FIRST PERSON - Alex Magno - The Philippine Star

Expect dramatic changes in the community quarantine arrangements after May 31.

The IATF is now finally talking about shifting to tightly focused, neighborhood based lockdowns wherever any sign of renewed outbreaks happen. We now have adequate testing capacity and enough isolation facilities to make that possible. Without the testing capacity and the isolation facilities, we had no other choice than use the blunt instrument of a general quarantine to check the spread of the pandemic.

When China put Wuhan, with its population of 11 million people, under lockdown, we thought they were embarking on something impossible to do. Days later, Beijing included the entire province of Hubei in the lockdown order. That was even more incredible. But they got it done and, for weeks, kept new infections to zero.

When May 31 comes around, we would have kept the entire 12 million population of Metro Manila in some form of lockdown for longer than Wuhan was shut down. We actually accomplished a bigger feat: for weeks, we kept the entire island of Luzon under lockdown.

But we failed to dramatically bring down infections as they did in the case of Wuhan. We might have flattened the curve but no one will accuse us of crushing it – unless, of course, we buy into Secretary Duque’s theory that a first wave did happen with the three cases followed by a couple of weeks of zero infections.

That theory, however, has been mocked to the heavens. With zero testing capacity at that time, we had no way of tracking the spread of infections. Beyond the reach of testing, the virus was quietly spreading.

If we had not crushed the curve with ten weeks of community quarantine, we never will. For lack of resources or the genius required to quash the epidemic, the virus will be with us for a very long time.

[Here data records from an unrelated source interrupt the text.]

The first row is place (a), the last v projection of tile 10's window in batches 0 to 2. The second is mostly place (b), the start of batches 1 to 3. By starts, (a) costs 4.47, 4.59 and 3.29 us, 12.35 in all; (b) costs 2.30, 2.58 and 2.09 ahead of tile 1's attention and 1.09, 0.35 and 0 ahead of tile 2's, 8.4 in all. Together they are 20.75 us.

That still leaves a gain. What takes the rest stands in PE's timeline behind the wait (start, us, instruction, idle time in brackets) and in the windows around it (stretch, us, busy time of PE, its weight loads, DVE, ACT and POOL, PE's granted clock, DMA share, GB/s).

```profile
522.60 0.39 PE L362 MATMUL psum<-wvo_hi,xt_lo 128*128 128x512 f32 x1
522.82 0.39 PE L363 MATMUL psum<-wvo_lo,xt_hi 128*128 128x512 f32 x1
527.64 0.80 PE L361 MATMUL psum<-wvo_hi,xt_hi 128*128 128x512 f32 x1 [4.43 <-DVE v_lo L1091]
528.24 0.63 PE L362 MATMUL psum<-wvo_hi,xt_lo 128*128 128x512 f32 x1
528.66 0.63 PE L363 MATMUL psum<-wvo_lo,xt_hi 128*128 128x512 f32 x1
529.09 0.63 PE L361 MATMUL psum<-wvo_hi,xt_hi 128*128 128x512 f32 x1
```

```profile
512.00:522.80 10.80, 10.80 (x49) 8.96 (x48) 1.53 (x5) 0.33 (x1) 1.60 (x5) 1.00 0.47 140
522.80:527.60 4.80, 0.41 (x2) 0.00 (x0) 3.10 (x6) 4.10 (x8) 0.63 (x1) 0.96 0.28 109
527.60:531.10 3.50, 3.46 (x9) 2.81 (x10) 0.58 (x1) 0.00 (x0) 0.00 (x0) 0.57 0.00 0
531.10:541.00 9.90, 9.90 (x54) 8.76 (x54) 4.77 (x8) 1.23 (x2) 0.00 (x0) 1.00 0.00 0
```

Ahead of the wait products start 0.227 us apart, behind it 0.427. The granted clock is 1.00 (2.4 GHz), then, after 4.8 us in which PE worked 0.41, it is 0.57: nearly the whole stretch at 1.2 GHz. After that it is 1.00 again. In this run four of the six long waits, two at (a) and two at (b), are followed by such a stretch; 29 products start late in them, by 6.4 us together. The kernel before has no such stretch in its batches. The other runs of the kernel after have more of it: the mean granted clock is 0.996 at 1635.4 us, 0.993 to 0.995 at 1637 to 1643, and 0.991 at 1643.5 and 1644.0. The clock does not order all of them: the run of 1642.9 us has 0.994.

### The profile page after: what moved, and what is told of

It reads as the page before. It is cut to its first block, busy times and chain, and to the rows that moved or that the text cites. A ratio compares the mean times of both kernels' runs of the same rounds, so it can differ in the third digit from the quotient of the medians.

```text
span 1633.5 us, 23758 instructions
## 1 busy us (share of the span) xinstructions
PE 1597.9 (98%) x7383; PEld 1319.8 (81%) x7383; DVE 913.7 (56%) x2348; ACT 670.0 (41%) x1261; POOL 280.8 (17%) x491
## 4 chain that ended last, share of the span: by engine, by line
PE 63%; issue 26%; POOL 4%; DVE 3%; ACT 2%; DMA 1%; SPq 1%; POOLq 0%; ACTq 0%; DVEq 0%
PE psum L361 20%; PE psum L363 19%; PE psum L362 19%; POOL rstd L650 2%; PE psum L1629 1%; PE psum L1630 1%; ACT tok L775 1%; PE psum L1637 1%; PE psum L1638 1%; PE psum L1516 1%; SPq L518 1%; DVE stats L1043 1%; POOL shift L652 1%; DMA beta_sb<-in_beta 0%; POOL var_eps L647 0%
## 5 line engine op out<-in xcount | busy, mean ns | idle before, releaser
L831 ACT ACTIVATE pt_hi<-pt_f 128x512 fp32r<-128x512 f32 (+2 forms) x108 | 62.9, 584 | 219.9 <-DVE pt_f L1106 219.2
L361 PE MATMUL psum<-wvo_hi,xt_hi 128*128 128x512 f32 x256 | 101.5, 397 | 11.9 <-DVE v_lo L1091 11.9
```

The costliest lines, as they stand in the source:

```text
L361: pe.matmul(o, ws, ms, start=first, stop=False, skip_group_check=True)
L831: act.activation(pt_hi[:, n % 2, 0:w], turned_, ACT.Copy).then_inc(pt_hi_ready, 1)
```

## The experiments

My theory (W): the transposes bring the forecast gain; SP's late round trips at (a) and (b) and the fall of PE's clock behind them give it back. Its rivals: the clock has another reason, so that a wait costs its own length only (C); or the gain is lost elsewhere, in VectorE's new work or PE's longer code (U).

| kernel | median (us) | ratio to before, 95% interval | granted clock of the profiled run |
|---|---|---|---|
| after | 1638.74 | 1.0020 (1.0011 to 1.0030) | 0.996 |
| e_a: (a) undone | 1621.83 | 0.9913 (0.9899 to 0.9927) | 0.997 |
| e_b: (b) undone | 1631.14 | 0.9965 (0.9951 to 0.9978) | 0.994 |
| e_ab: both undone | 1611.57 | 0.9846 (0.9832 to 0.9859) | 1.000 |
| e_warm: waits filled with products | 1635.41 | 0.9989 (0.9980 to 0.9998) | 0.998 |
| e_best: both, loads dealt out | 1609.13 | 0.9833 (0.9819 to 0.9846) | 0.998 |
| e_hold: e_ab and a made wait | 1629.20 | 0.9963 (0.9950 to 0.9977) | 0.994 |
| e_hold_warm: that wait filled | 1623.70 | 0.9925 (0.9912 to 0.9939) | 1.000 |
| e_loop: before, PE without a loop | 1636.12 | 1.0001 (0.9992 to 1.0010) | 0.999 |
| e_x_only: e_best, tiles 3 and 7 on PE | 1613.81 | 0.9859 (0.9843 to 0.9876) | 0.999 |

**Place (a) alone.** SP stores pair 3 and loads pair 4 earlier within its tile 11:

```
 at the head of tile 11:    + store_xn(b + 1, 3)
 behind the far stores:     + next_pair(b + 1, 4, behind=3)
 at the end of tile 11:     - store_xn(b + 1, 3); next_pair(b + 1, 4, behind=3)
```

We cannot afford to continue with this business of community quarantines for much longer. It is a sledgehammer drawn to smash a virus. It does play to what is perhaps our only advantage in this game: a surfeit of political will.

The longer community quarantines are maintained, the more irrecoverable our economy becomes. No state in history has been able to feed its people out of its pockets indefinitely.

In our case, state resources are exhausted. A vicious cycle has crept in: with the economy in suspension, government can raise no revenues. Without revenues, government cannot afford to subsidize its citizens.

Having exhausted state coffers, we now court a greater risk: we simply cannot afford a big second wave of infections. We do not have the hospital beds and the medical resources required to meet it. We do not have the war chest to impose a second round of lockdowns.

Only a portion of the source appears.